UN Pledges To Buy From Poor Farmers
The World Food Program (WFP) Wednesday announced a significant shift in the way it buys agricultural commodities, saying it would now purchase from the worlds poorest farmers as it broadens its role in development rather than emergency aid.
The UN agency said its new procurement policy would enable “small farmers to access reliable markets so they can sell their surplus crops at competitive prices, bolstering fragile local economies”.
Josette Sheeran, WFP head, said that the “Purchase for Progress” program would help both poor farmers and hungry people. The Bill & Melinda Gates Foundation, the Howard G. Buffett Foundation, and the government of Belgium said they would commit 76 million US dollar to support the new WFP procurement program.

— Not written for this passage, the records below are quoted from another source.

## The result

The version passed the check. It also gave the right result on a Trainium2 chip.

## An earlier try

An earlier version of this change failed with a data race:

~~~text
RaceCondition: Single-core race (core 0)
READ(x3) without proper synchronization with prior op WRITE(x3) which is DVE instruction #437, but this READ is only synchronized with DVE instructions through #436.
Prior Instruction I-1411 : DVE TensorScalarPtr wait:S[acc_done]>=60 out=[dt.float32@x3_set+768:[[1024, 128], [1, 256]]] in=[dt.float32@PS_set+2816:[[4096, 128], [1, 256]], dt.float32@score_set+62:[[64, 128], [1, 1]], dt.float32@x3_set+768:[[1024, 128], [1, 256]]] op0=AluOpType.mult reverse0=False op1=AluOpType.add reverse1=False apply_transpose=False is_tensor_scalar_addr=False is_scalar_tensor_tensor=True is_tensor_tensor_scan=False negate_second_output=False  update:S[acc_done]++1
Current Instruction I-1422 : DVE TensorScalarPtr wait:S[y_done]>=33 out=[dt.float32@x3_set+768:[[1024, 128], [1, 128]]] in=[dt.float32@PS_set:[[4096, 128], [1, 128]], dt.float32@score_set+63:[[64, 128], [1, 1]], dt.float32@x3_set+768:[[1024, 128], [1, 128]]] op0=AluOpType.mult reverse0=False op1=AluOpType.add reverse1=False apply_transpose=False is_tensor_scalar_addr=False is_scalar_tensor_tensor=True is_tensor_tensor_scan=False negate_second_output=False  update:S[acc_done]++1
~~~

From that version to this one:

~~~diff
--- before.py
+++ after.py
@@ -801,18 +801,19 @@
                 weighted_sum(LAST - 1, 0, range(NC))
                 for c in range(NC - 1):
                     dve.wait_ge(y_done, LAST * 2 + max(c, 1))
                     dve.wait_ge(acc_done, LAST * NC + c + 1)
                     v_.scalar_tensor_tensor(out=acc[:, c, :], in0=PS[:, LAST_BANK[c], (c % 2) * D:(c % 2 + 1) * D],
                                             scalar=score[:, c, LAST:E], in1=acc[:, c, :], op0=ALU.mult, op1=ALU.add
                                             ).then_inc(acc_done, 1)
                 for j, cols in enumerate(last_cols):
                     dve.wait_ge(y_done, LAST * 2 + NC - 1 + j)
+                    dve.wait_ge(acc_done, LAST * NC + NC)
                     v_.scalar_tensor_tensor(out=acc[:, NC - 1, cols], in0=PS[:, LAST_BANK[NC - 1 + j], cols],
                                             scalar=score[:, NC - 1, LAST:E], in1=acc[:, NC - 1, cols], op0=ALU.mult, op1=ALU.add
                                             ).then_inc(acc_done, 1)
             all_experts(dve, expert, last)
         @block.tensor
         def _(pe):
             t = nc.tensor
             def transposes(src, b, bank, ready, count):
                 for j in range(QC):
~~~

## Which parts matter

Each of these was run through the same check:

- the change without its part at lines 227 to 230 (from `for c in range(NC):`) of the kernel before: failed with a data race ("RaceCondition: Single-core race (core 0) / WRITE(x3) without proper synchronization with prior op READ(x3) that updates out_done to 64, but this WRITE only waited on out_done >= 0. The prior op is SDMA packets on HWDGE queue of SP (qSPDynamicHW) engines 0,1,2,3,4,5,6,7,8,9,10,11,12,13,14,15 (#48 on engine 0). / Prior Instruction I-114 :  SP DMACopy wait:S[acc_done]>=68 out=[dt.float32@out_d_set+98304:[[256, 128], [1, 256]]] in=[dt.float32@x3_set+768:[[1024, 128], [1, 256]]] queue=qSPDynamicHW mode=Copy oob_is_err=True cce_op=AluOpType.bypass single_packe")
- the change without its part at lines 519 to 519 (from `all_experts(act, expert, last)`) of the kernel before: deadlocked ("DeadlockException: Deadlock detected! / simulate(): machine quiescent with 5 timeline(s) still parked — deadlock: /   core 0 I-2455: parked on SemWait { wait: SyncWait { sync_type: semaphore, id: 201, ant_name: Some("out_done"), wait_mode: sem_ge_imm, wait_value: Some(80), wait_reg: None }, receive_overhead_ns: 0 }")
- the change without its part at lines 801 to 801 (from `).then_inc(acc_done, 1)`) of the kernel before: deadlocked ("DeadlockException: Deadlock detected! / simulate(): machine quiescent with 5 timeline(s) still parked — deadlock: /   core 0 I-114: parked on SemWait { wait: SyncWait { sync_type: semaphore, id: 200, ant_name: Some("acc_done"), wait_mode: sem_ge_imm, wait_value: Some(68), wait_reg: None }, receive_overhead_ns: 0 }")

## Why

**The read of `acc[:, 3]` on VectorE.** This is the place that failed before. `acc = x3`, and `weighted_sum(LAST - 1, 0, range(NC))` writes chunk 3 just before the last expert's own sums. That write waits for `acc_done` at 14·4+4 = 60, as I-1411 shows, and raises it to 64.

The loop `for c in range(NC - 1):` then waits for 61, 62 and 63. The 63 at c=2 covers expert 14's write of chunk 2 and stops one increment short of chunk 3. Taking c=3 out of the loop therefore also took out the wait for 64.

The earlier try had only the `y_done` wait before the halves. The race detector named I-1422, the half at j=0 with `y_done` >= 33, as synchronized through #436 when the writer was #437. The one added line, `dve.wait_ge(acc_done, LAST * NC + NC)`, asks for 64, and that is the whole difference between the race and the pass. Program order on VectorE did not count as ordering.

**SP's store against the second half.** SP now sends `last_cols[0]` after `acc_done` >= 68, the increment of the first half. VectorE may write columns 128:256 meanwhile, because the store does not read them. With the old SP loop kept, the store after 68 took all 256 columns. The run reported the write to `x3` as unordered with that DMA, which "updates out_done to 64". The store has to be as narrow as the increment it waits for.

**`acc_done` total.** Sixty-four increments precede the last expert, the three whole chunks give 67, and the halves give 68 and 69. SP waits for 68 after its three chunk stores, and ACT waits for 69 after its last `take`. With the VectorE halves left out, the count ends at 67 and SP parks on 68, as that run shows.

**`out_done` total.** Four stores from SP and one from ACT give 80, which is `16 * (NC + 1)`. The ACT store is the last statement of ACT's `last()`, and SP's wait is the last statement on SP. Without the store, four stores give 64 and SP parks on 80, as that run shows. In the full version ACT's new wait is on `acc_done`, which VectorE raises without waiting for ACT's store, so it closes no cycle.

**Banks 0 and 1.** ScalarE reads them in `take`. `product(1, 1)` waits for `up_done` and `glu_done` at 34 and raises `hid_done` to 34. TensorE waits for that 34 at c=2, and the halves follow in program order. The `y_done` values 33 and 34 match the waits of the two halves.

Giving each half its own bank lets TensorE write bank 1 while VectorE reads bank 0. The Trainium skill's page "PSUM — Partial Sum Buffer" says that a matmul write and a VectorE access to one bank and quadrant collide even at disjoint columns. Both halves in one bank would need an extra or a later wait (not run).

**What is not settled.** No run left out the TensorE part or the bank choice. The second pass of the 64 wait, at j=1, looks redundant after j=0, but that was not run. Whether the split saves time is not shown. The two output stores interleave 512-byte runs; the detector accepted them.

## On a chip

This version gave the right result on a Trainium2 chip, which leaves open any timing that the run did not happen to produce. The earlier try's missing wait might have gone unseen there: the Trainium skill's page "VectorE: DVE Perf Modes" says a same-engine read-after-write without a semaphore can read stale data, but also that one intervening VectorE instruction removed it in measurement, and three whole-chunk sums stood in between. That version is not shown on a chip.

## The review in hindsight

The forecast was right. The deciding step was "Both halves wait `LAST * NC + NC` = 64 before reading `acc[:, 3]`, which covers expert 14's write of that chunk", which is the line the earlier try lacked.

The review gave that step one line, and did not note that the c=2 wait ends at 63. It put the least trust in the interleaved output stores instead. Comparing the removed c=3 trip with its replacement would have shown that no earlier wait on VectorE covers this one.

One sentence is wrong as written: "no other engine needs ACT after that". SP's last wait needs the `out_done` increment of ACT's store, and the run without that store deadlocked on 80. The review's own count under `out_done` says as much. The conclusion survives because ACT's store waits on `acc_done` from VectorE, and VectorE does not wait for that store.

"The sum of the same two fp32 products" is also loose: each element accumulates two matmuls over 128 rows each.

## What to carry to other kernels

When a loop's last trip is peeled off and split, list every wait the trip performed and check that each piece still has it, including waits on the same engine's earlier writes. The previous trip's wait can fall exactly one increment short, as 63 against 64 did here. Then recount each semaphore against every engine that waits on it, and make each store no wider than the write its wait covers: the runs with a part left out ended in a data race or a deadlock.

Bill Gates said the new initiative “represents a major step toward sustainable change that could eventually benefit millions of poor rural households”.
The farmers will be required to form collectives, and the usual UN requirements for growers to provide surety bonds, transport and packaging materials will be relaxed or waived (set bort fra). By selling directly to the WFP rather than middlemen it is expected that the farmers will receive higher-than-normal prices.
The Purchase for Progress program will give poor farmers, many of them women with little or no access to commercial markets, a chance to move beyond subsistence living with opportunities to sell their milk, grains, produce and other products to reliable buyers.
During a five-year pilot period, it hopes to increase the incomes of 350.000 farmers in 21 countries and give them a path out of poverty.
– This is not your grandmothers (hattedamernes) food aid, said Sheeran, adding:
– This is a revolution in food aid, where food aid becomes a productive investment that not only feeds today but produces solutions for tomorrow.